Seuls quatre cas d'usage ont dépassé la barre de 20% d'adoption : la segmentation client, la prévision des volumes de vente, l'allocation des stocks et la personnalisation du dialogue entre client et vendeur. Le rapport a d'ailleurs identifié deux objectifs stratégiques d'exploitation de l'IA dans le luxe, peu différents de ce que l'on constate dans d'autres secteurs, à savoir l'efficacité opérationnelle et la relation clients. 15% des répondants ont des projets correspondant au premier, et quasiment autant de pilotes. Entre 8 et 13% évoquent des cas d'usage dans la relation clients recherchant une plus grande proximité avec ces derniers.

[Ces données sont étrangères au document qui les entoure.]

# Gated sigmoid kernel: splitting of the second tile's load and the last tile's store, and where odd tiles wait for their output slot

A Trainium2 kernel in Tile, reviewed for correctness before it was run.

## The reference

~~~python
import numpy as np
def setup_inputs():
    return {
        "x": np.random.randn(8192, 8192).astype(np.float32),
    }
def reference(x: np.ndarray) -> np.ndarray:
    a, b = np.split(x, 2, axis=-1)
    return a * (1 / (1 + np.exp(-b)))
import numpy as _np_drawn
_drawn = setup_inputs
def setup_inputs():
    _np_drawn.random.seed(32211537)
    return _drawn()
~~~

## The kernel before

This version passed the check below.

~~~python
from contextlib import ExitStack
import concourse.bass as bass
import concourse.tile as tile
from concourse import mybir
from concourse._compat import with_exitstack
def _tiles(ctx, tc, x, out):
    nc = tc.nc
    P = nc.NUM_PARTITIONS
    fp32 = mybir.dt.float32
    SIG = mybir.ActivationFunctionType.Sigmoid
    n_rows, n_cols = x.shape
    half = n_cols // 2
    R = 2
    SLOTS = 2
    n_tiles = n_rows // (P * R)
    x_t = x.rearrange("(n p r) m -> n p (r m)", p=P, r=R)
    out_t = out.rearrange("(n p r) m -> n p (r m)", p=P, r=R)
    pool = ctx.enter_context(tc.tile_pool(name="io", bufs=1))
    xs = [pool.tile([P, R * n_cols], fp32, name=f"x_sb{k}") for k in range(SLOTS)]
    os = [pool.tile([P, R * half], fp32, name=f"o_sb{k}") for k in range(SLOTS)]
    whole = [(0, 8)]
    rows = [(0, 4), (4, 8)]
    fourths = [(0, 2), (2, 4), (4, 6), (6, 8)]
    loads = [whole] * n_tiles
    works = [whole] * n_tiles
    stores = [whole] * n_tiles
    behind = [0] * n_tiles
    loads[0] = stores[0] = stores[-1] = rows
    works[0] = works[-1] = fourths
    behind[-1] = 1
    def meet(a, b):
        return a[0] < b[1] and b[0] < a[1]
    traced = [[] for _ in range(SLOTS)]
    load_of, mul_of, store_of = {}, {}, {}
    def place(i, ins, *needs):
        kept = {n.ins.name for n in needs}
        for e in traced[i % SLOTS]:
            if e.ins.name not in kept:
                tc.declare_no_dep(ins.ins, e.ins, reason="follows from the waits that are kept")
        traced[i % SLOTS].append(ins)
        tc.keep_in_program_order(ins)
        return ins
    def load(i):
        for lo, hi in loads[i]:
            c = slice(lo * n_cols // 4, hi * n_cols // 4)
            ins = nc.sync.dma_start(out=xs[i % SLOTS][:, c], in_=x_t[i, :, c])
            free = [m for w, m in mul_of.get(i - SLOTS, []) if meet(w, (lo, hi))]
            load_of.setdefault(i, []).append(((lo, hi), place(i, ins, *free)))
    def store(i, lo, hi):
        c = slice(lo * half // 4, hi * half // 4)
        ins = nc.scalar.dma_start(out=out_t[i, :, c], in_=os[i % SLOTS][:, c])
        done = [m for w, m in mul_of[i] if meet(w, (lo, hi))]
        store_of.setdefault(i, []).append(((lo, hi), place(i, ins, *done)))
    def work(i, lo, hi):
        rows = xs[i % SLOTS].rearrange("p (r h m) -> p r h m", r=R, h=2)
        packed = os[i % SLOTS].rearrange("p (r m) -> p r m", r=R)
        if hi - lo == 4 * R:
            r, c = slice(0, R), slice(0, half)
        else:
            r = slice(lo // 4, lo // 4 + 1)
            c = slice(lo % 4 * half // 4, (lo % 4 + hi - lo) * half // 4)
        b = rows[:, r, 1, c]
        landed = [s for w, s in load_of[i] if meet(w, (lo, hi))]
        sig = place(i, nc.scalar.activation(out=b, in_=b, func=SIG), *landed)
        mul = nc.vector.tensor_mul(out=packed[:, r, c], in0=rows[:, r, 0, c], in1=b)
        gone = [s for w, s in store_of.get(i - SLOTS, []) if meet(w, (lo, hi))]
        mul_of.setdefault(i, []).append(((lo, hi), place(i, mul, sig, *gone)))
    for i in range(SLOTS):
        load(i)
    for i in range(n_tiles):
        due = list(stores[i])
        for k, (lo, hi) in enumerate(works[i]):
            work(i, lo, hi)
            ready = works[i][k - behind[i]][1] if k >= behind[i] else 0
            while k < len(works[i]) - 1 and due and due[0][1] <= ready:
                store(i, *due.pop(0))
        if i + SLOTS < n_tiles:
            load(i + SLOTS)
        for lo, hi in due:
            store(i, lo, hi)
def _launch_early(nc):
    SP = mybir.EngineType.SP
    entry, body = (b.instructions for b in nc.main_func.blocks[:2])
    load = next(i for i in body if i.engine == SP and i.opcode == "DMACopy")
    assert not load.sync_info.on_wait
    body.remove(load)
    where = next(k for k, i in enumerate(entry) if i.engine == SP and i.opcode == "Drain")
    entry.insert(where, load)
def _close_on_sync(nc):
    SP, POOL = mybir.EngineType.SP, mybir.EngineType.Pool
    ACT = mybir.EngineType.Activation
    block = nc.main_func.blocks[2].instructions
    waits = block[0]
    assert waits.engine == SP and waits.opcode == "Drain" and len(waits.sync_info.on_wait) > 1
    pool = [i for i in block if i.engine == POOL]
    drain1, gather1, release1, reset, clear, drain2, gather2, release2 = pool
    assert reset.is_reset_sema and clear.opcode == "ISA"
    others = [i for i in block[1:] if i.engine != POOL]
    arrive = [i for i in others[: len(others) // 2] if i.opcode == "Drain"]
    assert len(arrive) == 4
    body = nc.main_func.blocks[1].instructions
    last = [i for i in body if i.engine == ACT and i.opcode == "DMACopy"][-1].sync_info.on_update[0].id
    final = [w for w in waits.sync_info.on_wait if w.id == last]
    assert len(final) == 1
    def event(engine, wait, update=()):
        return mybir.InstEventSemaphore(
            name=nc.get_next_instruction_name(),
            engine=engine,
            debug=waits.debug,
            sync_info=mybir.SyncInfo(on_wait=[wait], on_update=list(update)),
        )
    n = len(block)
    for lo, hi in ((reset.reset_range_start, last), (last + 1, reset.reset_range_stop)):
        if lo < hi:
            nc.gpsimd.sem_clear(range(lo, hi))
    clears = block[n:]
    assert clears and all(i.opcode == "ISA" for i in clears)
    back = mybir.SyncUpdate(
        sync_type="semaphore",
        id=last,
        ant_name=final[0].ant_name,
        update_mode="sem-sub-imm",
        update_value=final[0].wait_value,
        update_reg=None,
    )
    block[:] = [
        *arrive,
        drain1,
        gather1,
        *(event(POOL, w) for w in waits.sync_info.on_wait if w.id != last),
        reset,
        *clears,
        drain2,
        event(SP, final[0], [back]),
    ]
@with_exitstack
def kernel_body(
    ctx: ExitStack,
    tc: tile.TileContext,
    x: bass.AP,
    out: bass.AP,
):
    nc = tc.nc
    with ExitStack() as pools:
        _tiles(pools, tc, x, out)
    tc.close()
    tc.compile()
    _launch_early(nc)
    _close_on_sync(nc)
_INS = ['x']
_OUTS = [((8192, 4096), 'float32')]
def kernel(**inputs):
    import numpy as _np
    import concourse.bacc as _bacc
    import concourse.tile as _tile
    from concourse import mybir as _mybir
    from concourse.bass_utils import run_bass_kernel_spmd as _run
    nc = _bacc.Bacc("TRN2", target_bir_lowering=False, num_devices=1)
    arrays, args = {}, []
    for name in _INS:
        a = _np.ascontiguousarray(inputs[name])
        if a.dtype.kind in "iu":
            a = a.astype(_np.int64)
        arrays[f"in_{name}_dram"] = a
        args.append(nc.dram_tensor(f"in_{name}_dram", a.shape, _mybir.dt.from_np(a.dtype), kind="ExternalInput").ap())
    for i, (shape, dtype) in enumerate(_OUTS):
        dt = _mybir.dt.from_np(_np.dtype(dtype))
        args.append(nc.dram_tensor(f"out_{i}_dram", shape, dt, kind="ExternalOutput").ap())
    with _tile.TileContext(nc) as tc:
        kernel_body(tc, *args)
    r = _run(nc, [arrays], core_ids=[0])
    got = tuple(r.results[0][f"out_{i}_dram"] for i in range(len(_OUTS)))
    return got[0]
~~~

La prédiction des ventes et la planification de la production
Comme le précise le rapport, pour les fonctions opérationnelles, la possibilité de s'appuyer sur de puissants algorithmes de prédiction permet l'optimisation sous contrainte pour « la prévision des volumes de ventes (26% d'adoption effective par les maisons, et 34% de projets en phase de pilotage ou de planification) ou l'allocation des stocks (23% d'adoption, et 27% de pilotes et projets planifiés). De quoi ajuster les commandes de matières premières, de produire la juste quantité, d'envoyer seulement les volumes nécessaires dans les bonnes boutiques et au meilleur moment, d'éviter les ruptures de stock ou les invendus, etc. ». Comme le rappelait récemment dans un entretien avec CIO, le DSI du groupe LVMH, Franck Le Moal, « nous distribuons des produits chers et rares. Nous n'avons pas vocation à produire sans limites. Nous développons donc énormément d'algorithmique et d'IA autour des prévisions commerciales, des prévisions de distribution, du pilotage des niveaux de stock, du pilotage de l'expression du besoin capacitaire pour nos ateliers de production, etc. »

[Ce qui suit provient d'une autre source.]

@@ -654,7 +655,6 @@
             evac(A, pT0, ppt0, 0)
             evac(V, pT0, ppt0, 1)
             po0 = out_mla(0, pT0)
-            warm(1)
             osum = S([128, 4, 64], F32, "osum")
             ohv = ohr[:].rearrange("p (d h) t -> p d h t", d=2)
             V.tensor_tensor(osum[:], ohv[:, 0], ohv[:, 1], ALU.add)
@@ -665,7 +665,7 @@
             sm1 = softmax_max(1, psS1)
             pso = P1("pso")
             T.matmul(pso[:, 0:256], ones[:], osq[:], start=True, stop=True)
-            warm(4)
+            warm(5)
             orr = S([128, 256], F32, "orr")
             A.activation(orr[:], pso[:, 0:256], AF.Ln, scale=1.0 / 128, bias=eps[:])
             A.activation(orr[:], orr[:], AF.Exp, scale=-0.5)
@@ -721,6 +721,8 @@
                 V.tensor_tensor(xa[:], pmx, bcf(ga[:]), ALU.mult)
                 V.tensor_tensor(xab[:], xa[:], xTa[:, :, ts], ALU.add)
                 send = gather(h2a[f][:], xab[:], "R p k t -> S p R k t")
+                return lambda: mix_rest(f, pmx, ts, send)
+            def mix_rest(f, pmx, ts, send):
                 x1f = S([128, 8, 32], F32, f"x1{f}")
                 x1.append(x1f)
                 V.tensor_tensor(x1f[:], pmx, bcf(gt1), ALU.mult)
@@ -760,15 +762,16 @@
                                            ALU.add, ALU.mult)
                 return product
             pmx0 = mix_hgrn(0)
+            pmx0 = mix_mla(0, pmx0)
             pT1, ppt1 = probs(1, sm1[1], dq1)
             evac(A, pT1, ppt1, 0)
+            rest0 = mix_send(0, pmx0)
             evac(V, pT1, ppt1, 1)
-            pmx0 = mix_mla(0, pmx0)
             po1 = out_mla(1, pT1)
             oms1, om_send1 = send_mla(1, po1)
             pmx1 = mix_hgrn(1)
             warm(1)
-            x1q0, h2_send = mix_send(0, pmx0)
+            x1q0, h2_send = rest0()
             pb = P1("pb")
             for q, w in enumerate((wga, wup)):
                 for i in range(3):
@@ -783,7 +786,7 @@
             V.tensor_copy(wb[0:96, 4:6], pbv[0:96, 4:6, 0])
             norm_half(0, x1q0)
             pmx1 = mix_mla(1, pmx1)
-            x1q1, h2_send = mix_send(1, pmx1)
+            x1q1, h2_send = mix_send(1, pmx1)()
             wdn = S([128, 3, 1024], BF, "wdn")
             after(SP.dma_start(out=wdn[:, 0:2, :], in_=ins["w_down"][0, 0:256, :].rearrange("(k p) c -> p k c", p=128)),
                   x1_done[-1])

Mais c'est son concurrent direct, le groupe Kering, qui en aurait été le pionnier selon le rapport. Son équipe de data scientists a ainsi développé un algorithme prédictif, permettant d'anticiper les volumes de vente selon les canaux et dans les différentes boutiques, afin de réduire l'indisponibilité des produits pour les clients ou de diminuer les niveaux de stock. Kering estime avoir amélioré de 25% la précision de ses prises de décision. Des processus aux caractéristiques spécifiques au secteur du luxe, comme le contrôle qualité ou la gestion de la supply chain, devraient bénéficier à leur tour de l'IA dans les années à venir.

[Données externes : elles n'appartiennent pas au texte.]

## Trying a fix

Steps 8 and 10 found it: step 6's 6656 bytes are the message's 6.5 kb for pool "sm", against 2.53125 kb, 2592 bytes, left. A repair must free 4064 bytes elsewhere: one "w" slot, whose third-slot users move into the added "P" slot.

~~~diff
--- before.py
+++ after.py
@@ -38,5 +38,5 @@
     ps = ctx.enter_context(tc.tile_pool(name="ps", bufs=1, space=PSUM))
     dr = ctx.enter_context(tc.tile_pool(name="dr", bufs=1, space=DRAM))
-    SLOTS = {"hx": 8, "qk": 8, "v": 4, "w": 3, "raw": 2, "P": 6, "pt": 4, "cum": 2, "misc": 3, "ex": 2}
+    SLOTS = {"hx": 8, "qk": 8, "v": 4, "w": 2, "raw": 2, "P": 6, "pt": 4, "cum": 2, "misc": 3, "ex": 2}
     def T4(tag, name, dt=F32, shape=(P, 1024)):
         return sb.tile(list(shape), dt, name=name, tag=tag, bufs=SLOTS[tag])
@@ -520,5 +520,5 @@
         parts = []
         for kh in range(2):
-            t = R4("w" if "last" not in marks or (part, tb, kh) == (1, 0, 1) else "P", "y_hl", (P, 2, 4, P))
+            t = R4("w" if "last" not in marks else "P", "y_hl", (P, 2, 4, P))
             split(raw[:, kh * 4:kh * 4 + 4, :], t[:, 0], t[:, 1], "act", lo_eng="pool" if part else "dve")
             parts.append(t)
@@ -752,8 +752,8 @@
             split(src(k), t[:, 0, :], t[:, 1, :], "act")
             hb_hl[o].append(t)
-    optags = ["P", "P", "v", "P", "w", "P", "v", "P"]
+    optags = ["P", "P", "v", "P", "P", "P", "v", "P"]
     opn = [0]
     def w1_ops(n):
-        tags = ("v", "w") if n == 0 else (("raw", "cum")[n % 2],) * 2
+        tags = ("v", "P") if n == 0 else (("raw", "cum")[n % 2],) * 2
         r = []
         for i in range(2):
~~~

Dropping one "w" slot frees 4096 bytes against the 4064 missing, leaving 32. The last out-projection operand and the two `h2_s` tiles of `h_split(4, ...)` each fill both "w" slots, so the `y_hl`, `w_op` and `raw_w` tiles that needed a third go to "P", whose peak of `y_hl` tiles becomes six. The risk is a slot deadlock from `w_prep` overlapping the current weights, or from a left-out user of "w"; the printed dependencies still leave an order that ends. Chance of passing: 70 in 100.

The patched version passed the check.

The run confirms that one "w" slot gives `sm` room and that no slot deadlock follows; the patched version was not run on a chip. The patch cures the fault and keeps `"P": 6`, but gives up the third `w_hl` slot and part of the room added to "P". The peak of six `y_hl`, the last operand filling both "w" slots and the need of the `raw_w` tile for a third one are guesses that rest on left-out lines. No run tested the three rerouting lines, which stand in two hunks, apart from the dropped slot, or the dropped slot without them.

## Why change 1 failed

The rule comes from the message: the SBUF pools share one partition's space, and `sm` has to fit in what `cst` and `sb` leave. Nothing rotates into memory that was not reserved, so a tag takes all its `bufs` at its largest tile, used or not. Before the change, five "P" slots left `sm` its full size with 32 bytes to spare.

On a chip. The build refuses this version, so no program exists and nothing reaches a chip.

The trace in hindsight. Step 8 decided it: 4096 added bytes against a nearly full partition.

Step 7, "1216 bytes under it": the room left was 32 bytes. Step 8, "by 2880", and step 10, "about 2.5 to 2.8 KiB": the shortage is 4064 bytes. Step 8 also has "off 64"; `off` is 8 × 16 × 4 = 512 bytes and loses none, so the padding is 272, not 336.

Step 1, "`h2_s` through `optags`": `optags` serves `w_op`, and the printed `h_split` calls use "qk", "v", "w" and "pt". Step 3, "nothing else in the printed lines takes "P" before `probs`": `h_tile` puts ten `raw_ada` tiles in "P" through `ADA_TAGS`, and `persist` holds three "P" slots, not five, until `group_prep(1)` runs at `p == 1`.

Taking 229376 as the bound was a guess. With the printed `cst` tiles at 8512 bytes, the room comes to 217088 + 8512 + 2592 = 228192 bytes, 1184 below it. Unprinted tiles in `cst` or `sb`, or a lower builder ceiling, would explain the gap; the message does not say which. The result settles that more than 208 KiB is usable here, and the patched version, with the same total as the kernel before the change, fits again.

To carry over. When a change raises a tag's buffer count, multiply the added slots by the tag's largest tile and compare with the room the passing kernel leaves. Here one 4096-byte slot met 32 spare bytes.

La tentation de l'hyperpersonnalisation de la relation client
Comme la plupart des secteurs d'activité, le luxe attend également beaucoup de l'IA dans la relation avec ses clients. Qu'il s'agisse de la segmentation (26% de répondants affirmant l'avoir au moins adopté partiellement) ou d'une connaissance améliorée (19%), voire de la personnalisation de leur site web (10%). Mais l'IA restera dans l'ombre, car si la cosmétique l'accepte volontiers par exemple, il n'en va pas de même de la joaillerie, où le conseiller reste l'indispensable visage de la marque. « La beauté, traditionnellement vendue via des distributeurs intermédiaires, est plus à même d'accepter [une IA directement entre les mains du client], précise le rapport. 60% des répondants sont ouverts au développement de telles applications quand la joaillerie s'y refuse (0%) ».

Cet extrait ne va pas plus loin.